Pourtant, au gré des pages de son roman "L'échiquier de la reine" Yann Kerlau réussit le pari improbable de nous dépeindre le portrait incroyablement attachant, passionnant, et du reste intéressant, d’une reine ne l’étant pas moins.
Sur un peu de plus de 600 pages, il égraine les nombreuses frasques, passions, décisions tant sur le plan politique que religieux, d’une reine ultra-moderne, féministe avant l’heure, aux moeurs libérées, à l’esprit incroyablement vif et brillant.
Correspondante assidue des plus grands esprits de ce siècle tels Descartes, Leibnitz ou encore Spinoza, admiratrice des Belles Lettres et des Arts, elle vouera une admiration sans faille au Bernin, soutiendra Scarlatti, et initiera Rome au théâtre suivant l’exemple des plus grands auteurs français.
Son engagement religieux pour le catholicisme (religion qui devient sienne après son abdication au trône de Suède et son rejet du protestantisme) lui fera côtoyer de près le Vatican, mais ne saura gommer les travers de sa vie quelque peu dissolue.
Femme caractérielle, passablement orgueilleuse, mais entière et passionnée, on lui prêtera de nombreux amants, à défauts de lui attribuer un époux.
Son animosité pour les liens du mariage la conduira à une vie sentimentale chaotique, que Yann Kerlau prend pour fil conducteur de son roman.
A travers la sensibilité et les tourments de cette reine incroyable, il nous plonge dans l’Europe instable du 17e siècle, et nous fait traverser les tumultueuses successions du Vatican aussi bien que le règne de Louis XIV, en passant par les conflits d'intérêts que représentent les trônes de Pologne et de Suède.

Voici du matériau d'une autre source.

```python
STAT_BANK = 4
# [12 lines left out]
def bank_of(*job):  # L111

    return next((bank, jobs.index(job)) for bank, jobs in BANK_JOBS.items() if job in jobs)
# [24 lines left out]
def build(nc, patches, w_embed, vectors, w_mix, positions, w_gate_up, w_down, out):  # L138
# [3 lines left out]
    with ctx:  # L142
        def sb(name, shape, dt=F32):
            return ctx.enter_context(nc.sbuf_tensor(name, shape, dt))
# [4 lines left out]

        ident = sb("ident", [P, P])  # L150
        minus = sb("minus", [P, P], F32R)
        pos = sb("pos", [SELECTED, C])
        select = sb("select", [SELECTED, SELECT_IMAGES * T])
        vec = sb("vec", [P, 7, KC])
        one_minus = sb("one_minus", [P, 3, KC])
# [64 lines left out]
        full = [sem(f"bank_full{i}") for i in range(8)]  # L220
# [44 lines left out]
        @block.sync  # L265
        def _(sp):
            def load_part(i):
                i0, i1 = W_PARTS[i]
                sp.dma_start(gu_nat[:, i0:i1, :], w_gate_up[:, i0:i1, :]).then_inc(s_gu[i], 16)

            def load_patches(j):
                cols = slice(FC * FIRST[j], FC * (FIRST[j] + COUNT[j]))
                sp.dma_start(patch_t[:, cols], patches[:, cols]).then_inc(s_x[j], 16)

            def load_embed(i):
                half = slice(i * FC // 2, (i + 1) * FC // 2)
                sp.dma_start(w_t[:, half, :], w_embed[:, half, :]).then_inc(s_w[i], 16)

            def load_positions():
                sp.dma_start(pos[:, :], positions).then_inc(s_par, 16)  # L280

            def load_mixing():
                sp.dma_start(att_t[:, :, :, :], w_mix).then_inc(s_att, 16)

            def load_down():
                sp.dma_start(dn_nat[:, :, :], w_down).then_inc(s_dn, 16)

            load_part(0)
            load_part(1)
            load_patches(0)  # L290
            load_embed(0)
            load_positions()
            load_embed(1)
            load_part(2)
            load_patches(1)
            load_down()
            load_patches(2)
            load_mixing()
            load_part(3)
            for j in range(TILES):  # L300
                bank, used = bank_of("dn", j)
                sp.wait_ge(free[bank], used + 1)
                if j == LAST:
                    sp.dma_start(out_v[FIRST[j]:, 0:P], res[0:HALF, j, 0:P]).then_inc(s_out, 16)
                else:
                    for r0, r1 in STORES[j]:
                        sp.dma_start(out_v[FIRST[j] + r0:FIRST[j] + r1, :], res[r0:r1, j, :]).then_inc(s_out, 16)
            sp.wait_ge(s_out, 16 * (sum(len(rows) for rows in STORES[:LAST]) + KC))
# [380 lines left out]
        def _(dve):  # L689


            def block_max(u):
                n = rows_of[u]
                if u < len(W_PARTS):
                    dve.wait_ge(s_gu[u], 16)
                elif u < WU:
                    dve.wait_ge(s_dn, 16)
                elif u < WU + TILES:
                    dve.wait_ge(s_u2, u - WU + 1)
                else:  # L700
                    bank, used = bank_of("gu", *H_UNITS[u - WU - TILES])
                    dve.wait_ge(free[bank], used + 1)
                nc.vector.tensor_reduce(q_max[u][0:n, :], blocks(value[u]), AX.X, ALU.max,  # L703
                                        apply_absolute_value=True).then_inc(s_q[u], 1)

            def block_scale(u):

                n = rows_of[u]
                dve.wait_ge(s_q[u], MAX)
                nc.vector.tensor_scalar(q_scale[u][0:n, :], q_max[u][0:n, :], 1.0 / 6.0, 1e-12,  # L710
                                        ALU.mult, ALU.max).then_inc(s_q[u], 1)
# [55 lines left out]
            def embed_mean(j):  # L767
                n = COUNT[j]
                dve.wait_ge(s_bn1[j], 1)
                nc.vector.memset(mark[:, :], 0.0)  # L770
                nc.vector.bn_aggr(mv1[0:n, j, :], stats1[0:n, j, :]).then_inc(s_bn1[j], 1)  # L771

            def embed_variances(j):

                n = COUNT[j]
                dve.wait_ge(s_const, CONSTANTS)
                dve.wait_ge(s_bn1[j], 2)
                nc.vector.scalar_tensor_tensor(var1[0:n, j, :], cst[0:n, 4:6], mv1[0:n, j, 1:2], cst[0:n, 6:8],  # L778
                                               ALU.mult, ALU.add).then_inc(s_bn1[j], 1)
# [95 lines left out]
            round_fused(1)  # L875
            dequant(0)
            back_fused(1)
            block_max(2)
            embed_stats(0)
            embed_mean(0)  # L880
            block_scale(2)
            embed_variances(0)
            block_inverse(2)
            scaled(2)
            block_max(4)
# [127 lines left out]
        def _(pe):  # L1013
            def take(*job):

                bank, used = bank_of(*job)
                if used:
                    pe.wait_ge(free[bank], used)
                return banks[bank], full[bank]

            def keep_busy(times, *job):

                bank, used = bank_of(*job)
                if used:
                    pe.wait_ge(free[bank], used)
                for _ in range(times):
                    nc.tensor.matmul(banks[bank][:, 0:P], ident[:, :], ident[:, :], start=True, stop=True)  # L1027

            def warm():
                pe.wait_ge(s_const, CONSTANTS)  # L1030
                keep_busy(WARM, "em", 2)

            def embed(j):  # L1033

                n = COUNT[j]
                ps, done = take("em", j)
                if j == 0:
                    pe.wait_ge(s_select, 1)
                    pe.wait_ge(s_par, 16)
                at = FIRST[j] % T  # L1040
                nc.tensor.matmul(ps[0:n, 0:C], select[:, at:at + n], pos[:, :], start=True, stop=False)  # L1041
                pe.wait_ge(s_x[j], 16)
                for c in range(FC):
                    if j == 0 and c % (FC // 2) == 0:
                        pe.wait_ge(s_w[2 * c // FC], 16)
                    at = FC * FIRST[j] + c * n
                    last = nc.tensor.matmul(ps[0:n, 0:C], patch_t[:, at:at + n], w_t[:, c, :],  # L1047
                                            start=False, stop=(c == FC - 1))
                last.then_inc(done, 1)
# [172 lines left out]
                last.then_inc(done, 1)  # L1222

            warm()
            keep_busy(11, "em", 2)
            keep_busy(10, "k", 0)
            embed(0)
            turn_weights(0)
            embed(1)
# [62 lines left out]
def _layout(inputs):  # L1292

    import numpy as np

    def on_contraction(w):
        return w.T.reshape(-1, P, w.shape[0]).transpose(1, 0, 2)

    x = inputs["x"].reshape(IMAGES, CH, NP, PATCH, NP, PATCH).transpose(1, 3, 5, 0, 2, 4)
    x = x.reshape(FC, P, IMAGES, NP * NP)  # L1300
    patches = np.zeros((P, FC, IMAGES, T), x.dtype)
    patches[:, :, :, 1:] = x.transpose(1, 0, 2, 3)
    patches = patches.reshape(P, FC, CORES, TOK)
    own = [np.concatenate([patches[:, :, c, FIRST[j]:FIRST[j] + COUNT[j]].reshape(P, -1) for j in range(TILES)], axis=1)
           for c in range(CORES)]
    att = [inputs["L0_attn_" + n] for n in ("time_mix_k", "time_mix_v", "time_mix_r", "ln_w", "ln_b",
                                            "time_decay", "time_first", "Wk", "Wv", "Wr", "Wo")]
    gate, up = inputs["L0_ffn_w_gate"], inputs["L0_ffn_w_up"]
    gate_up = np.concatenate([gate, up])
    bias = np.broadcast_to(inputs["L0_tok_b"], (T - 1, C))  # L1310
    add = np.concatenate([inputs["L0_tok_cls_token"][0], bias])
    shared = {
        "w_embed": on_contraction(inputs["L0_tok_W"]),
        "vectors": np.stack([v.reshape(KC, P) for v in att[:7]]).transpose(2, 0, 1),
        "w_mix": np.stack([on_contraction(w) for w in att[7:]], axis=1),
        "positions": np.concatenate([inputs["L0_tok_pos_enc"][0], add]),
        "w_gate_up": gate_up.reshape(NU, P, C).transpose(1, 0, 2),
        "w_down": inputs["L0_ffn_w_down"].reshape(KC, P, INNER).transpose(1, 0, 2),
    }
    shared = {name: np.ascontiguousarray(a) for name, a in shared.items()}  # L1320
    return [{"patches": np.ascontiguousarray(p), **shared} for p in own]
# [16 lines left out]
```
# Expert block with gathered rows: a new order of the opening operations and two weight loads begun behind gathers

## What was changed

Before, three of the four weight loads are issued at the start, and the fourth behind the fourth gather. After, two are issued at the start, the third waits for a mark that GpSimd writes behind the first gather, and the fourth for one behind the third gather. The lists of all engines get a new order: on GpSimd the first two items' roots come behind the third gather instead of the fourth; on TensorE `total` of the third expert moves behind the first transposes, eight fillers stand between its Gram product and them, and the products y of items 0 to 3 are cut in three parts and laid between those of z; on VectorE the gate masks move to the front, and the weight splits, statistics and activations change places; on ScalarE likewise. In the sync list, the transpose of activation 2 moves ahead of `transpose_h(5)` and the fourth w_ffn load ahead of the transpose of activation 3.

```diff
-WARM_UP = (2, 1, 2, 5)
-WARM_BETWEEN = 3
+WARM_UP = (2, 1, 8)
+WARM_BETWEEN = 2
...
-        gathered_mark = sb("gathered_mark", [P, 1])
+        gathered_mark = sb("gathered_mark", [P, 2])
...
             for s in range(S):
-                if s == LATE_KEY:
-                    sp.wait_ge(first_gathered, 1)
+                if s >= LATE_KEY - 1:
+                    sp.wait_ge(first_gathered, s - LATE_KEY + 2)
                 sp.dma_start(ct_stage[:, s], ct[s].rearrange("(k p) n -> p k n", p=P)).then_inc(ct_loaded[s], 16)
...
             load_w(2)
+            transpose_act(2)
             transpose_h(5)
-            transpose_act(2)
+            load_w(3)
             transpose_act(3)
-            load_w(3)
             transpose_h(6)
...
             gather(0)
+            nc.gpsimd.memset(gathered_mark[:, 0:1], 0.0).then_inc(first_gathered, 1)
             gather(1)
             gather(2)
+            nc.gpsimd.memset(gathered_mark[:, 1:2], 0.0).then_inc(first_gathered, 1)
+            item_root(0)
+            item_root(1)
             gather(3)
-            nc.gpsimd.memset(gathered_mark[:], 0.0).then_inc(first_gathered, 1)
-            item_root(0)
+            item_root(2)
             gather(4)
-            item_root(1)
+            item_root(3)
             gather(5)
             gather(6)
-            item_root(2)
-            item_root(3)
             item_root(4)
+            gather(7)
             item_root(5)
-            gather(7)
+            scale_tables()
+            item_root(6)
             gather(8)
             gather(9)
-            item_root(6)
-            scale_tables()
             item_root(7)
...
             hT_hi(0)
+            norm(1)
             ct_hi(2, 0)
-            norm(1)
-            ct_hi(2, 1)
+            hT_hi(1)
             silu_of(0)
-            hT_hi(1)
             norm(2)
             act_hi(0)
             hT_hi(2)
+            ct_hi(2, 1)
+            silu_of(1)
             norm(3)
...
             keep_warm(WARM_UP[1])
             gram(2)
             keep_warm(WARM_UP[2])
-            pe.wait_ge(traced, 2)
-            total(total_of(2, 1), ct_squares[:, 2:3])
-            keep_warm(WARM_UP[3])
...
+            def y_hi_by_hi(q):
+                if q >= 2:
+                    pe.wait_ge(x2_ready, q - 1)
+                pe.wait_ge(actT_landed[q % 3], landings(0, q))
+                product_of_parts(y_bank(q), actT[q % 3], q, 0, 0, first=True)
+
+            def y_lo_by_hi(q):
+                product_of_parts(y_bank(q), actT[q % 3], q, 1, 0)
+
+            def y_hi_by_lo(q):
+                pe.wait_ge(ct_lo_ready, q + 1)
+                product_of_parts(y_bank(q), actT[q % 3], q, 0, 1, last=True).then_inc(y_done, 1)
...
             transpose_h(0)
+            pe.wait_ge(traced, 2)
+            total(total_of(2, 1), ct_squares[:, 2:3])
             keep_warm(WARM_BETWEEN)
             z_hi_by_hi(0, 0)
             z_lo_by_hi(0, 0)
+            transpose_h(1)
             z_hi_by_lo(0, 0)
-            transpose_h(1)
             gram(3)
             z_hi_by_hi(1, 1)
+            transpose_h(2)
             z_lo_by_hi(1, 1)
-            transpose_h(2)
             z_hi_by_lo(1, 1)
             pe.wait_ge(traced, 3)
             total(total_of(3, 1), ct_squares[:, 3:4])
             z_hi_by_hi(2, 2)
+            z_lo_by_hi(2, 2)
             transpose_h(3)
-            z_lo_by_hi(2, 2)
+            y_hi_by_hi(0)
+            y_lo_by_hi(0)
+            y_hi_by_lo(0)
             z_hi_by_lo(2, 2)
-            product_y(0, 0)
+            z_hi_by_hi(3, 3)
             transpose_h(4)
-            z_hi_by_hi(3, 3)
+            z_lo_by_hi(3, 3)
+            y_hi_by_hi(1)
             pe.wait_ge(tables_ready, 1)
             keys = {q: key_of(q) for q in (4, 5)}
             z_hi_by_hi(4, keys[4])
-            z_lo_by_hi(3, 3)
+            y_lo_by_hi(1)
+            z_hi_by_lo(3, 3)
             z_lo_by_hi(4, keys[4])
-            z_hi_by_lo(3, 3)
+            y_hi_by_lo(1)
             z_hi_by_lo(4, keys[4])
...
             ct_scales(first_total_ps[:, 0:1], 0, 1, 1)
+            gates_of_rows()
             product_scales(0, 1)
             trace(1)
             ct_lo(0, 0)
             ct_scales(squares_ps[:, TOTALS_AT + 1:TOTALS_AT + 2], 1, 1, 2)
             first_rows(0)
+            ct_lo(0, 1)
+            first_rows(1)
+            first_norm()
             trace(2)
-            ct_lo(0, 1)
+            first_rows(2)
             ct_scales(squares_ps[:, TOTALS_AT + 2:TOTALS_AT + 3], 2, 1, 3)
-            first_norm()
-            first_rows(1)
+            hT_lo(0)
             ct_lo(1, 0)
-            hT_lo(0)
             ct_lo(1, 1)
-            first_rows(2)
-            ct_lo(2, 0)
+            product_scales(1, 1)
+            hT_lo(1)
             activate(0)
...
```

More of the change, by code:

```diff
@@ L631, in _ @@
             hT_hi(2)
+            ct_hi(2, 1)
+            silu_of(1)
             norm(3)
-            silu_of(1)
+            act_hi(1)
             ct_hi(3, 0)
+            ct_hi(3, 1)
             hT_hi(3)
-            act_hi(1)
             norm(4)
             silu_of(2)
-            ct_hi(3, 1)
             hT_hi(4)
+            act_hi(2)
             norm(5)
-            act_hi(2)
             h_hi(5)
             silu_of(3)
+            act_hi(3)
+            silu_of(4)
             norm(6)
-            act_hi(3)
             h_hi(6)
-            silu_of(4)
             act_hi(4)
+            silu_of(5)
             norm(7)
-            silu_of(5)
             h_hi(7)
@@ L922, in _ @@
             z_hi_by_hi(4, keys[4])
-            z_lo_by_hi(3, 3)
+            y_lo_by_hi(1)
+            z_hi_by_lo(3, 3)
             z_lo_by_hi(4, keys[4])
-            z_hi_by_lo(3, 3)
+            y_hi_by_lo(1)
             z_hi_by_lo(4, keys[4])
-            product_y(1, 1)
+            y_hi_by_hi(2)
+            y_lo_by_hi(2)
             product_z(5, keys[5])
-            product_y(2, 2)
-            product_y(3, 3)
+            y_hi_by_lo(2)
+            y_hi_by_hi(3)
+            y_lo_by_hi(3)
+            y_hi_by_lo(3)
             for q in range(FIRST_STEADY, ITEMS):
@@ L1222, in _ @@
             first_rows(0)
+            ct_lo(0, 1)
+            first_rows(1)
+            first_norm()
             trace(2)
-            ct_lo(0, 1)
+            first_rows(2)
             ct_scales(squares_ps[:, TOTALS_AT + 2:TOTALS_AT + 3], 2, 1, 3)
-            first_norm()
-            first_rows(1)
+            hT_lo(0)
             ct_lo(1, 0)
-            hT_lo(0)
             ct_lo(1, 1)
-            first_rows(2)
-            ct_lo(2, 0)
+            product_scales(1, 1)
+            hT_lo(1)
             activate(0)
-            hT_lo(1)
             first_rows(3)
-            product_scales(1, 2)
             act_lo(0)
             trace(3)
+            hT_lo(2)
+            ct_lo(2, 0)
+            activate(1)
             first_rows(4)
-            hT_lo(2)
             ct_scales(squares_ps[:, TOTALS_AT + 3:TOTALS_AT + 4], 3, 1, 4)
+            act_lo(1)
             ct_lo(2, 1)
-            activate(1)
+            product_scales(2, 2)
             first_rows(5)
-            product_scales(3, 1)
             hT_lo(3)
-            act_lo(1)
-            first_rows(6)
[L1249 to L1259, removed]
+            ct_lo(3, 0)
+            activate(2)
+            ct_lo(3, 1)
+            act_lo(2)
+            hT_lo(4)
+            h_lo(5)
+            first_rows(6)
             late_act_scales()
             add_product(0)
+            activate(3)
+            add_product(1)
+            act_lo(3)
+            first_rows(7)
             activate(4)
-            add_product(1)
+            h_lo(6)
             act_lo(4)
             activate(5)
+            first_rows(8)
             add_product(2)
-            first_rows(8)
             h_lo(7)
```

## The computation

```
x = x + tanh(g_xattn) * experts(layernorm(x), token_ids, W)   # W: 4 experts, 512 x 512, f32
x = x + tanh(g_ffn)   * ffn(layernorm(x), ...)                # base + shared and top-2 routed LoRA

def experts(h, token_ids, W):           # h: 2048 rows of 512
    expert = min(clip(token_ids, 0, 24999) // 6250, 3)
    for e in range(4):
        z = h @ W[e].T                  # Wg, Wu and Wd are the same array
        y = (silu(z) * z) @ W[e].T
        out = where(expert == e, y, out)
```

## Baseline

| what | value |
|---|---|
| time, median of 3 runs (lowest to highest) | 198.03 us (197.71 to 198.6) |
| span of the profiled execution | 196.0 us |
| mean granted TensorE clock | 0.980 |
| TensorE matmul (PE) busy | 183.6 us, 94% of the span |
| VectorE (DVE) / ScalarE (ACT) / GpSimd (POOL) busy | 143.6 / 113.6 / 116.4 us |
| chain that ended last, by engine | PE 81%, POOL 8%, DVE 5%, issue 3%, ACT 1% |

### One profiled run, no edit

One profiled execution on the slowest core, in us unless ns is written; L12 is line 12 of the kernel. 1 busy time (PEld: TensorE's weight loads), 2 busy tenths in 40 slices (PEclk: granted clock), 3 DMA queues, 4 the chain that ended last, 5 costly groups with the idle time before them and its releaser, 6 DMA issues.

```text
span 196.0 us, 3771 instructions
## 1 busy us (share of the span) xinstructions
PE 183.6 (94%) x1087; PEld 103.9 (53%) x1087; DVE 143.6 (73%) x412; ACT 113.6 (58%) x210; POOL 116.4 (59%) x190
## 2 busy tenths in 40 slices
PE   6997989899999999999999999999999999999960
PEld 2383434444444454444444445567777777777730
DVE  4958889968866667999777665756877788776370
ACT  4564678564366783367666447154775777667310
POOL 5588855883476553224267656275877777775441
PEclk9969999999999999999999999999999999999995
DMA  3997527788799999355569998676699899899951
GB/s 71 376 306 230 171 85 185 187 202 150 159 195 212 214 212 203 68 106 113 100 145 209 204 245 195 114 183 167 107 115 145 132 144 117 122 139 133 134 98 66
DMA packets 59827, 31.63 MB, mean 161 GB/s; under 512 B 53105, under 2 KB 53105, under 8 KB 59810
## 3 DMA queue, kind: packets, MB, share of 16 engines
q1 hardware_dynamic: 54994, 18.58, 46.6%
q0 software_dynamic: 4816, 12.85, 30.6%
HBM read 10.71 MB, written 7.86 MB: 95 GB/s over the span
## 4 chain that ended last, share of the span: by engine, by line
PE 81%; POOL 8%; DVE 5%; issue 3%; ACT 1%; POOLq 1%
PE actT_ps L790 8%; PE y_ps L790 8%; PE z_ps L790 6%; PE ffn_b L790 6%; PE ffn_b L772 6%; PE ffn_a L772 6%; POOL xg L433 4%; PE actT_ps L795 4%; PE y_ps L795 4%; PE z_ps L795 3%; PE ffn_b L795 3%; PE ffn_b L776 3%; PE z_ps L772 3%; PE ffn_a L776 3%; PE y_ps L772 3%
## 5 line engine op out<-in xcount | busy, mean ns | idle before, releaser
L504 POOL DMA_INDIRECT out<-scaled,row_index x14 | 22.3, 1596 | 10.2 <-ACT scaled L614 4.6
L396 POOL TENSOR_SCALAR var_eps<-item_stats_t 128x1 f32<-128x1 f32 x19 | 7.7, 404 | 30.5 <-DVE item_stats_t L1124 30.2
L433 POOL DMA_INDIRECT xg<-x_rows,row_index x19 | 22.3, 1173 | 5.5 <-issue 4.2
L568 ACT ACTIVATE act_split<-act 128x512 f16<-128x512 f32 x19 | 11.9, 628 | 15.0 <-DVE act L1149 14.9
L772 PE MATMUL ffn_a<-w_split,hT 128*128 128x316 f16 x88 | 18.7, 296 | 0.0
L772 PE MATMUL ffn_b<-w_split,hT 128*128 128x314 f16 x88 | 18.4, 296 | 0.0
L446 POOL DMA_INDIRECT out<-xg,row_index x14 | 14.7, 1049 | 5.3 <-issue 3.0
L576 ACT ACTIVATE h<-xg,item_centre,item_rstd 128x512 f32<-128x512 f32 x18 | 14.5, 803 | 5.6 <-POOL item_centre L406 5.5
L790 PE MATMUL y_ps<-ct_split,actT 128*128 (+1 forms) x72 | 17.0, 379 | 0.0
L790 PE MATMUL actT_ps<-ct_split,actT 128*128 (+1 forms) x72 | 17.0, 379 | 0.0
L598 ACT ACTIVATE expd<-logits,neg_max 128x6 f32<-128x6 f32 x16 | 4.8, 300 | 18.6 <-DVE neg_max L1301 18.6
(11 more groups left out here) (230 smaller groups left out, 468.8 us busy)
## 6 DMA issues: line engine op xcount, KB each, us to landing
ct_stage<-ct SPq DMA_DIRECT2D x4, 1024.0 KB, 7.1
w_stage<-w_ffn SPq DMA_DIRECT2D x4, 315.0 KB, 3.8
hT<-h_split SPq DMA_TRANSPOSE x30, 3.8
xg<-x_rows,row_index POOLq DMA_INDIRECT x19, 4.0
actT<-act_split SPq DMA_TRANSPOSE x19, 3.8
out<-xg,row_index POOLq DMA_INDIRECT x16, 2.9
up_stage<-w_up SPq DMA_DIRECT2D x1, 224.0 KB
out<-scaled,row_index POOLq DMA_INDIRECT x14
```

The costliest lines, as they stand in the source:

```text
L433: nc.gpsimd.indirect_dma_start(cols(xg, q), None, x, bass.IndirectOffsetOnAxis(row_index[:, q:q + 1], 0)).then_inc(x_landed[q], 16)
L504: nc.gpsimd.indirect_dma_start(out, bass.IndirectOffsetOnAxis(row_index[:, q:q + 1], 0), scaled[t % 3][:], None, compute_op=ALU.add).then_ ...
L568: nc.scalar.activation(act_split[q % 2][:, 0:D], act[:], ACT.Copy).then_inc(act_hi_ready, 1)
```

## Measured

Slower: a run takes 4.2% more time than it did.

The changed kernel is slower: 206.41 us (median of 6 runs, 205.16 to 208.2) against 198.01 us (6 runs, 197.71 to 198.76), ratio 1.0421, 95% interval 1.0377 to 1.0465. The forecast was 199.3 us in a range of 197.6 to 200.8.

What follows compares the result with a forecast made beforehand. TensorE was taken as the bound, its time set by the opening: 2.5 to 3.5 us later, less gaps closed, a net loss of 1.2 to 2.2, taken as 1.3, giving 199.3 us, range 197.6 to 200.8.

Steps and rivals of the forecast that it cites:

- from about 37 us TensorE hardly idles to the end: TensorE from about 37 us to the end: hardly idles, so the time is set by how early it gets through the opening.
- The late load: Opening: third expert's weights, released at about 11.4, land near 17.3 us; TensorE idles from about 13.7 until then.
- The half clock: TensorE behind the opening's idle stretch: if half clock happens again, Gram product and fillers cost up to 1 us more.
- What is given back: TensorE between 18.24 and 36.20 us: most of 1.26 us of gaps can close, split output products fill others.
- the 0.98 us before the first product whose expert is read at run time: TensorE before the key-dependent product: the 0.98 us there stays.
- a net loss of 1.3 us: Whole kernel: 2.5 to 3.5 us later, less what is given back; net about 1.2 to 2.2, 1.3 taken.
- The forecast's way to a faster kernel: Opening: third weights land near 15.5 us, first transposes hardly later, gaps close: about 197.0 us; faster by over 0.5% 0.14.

Malgré quelques longueurs, l’écriture reste agréable. Contre toute attente, on apprend à rire de l’Histoire et de ses protagonistes, au gré des échanges épistolaires souvent acides de la Reine Christine, de ses Etats-d’âmes, de son esprit tellement piquant, de sa duplicité souvent, mais toujours de son amour pour l’art et le beau.
Un roman passionnant en somme, que l’on ne culpabilisera pas de lire en plusieurs fois si le contenu nous paraît un peu dense, mais que l’on n’hésitera pas à savourer tant l’écriture y est bien dispensée.
Yann Kerlau, L’échiquier de la Reine, Plon, 2010.
Extrait Chapitre 22: " La cour du roi de Pologne Jean Casimir est un vaste ramassis de sots et de butors dont les fronts bas laissent deviner le lourd combat que l'esprit doit mener quotidiennement pour y trouver sa petite place. Les polonais passent le plus clair de leur temps à chasser, à raconter des histoires de cerfs, d'élans et de loups, et, quand ils n'en dissertent pas, ils en mangent." ... "Le roi lui-même, plus rond qu'une barique, est doté d'un contentement de lui-même qui est tout bonnement navrant. Sanguin, rougeaud et violent, son faciès est plus celui d'un cabaretier que d'un souverain. Ne pouvant suporter de le voir au quotidien..."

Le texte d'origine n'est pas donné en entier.